Post-Course Assessment (~11 minutes) 

Participant Evaluation (5-10 minutes)


Experts


Abigail Asper, MSW

Abigail Asper was Psych Hub's Clinical Research Manager from 2019 to 2021. During her time at Psych Hub she was responsible for ensuring that Psych Hub videos and learning hubs are evidence-based, clinically  sound, and trauma-informed as well, overseeing Psych Hub content research and continuing education initiatives.  Along with lived experience of mental illness and losing a loved one to suicide, Ms.
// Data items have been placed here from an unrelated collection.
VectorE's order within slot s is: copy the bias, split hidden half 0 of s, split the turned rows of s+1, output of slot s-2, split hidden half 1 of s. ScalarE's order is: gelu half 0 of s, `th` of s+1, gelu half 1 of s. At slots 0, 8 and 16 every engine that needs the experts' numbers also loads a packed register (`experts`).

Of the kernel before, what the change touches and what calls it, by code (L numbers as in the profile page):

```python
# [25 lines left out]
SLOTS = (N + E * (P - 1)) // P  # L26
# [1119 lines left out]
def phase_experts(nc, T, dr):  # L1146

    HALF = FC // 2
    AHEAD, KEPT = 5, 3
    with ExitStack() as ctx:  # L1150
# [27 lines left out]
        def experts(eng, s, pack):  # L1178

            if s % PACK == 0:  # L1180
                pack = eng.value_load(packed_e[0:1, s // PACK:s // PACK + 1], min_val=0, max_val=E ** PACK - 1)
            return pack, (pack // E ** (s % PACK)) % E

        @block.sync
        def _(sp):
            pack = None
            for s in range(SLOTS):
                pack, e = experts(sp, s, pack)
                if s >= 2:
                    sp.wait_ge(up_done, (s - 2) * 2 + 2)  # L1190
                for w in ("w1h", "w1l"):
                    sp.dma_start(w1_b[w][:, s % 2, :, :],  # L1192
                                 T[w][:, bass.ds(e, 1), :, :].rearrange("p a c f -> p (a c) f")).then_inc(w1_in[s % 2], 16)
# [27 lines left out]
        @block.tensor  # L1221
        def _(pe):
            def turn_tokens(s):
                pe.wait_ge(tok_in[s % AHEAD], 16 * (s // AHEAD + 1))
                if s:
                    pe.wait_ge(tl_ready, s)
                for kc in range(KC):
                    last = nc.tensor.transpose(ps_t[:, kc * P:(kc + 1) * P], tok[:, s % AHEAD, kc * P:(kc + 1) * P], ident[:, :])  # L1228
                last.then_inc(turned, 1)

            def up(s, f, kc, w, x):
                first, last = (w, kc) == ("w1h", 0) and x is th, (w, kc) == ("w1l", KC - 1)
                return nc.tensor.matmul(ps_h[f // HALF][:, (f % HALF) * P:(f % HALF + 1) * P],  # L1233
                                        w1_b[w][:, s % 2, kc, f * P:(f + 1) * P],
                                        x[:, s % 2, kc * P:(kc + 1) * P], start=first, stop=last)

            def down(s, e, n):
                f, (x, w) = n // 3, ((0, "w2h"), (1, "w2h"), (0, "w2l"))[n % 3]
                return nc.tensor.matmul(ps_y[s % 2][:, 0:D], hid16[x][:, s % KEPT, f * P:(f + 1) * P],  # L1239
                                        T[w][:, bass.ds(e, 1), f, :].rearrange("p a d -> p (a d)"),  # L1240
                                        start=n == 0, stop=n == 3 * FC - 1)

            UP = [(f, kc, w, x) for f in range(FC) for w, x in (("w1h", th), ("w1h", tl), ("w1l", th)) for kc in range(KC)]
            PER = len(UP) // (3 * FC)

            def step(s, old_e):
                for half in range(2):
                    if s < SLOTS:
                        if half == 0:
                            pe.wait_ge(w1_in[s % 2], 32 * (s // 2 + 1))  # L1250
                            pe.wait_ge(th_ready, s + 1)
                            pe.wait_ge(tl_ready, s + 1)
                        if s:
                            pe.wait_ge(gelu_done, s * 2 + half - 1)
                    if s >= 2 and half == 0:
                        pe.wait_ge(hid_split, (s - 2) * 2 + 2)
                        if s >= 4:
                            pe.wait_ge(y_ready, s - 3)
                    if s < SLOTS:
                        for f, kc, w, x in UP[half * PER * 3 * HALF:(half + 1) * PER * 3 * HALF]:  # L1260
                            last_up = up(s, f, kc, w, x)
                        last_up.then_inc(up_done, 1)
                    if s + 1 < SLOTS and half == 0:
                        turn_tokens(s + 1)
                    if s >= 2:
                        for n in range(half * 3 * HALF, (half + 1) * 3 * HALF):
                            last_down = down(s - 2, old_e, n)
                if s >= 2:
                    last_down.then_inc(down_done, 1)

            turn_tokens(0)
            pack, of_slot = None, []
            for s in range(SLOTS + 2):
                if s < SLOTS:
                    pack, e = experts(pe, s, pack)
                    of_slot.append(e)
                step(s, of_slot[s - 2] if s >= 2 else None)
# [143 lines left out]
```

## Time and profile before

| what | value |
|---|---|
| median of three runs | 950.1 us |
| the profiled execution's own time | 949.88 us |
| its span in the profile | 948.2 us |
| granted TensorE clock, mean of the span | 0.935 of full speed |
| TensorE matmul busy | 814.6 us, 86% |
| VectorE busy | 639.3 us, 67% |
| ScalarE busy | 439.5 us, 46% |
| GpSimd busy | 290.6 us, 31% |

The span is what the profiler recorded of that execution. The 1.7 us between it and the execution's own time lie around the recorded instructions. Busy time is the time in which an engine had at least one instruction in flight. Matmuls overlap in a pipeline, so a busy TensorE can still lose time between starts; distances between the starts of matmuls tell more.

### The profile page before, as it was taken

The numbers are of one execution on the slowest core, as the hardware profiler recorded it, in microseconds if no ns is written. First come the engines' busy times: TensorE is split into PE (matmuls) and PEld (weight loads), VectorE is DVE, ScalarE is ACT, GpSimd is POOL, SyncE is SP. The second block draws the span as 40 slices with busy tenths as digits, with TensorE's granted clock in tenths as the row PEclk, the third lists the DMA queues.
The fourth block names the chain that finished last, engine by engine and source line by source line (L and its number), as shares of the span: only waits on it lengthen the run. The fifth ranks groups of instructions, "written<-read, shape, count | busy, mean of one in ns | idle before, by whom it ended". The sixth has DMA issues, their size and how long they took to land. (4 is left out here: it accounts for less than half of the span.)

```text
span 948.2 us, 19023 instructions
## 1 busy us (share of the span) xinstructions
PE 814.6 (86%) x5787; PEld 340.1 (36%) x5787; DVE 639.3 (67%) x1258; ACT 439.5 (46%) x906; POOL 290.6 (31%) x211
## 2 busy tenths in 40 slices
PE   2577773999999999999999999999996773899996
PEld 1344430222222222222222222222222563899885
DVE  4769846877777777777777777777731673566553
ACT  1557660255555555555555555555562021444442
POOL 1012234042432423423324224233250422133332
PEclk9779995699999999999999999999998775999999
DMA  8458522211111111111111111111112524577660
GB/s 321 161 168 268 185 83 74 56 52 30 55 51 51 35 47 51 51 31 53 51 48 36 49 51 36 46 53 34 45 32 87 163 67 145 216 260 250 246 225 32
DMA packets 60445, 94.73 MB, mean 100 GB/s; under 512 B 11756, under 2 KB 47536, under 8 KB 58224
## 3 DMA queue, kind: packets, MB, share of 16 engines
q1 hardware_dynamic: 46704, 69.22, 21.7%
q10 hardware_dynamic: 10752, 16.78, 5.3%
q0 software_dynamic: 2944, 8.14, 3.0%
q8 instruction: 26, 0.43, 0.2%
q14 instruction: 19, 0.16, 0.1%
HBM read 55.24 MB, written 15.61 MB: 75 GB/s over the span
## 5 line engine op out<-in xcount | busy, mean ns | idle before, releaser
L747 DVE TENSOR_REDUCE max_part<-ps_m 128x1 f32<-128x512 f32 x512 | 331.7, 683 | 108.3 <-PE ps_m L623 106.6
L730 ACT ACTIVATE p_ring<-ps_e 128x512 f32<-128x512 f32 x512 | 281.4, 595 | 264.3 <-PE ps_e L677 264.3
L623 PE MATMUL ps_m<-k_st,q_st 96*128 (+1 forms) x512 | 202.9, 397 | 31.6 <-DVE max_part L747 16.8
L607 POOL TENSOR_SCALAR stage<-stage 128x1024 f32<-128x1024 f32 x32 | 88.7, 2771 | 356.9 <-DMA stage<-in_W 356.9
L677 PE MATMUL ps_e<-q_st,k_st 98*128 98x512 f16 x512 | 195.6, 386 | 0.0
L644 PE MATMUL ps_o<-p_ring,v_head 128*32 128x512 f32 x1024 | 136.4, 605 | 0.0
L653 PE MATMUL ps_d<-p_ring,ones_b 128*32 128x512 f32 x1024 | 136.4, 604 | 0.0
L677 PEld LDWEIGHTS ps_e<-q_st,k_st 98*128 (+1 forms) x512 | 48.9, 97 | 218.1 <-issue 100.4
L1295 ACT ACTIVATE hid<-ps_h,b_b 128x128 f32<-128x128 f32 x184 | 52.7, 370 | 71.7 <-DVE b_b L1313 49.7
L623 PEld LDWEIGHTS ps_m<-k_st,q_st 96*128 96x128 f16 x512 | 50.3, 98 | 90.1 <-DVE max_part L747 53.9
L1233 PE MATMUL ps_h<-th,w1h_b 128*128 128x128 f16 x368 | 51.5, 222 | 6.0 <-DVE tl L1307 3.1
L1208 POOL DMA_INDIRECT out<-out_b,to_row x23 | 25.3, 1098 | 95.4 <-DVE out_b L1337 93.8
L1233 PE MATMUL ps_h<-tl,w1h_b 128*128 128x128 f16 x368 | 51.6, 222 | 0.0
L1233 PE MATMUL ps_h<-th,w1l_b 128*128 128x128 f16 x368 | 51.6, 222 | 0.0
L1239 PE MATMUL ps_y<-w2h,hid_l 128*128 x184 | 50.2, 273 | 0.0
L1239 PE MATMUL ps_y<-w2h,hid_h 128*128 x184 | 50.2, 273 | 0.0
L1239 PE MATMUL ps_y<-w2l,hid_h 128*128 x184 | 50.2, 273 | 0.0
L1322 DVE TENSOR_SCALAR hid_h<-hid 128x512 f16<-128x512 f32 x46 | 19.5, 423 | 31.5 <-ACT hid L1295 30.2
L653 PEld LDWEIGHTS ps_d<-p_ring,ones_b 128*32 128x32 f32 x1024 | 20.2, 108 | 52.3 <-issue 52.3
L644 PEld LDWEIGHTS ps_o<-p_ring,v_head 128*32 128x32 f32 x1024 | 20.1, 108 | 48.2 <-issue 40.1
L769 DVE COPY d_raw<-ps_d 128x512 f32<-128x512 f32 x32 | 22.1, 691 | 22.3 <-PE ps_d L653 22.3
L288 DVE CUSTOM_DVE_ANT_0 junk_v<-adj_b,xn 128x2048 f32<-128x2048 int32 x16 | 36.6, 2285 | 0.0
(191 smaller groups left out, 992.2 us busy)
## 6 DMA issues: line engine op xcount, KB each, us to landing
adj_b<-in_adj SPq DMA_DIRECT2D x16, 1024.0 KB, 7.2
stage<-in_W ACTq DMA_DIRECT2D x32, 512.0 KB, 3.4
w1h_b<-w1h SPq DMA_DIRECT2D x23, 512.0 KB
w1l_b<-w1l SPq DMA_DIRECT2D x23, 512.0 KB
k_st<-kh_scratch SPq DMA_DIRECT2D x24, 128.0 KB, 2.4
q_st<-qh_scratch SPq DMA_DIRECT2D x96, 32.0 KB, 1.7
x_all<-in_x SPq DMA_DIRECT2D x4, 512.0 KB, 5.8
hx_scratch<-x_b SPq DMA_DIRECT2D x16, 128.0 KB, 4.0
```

Asper has years of professional  experience in mental health, social justice, and clinical settings. She earned a B.S. in Psychology from College of  Charleston Honors College and a Master’s in Social Work from Fordham University Graduate School of Social  Service. Before joining the Psych Hub team, she worked as an NGO Representative to the United Nations for the  International Federation of Social Workers, a case manager on an assertive community treatment team for older  adults with serious mental illnesses, a victim advocate at a rape crisis center, and a phone counselor at a crisis  hotline. She is also a published author, editor, and researcher. Most recently, she was an editor of Behavioral Science  in the Global Arena, Volume I , a text for which she authored two chapters: “Migrant Adaptation and Well-Being” and  “Gender Equity and Reproductive Justice”.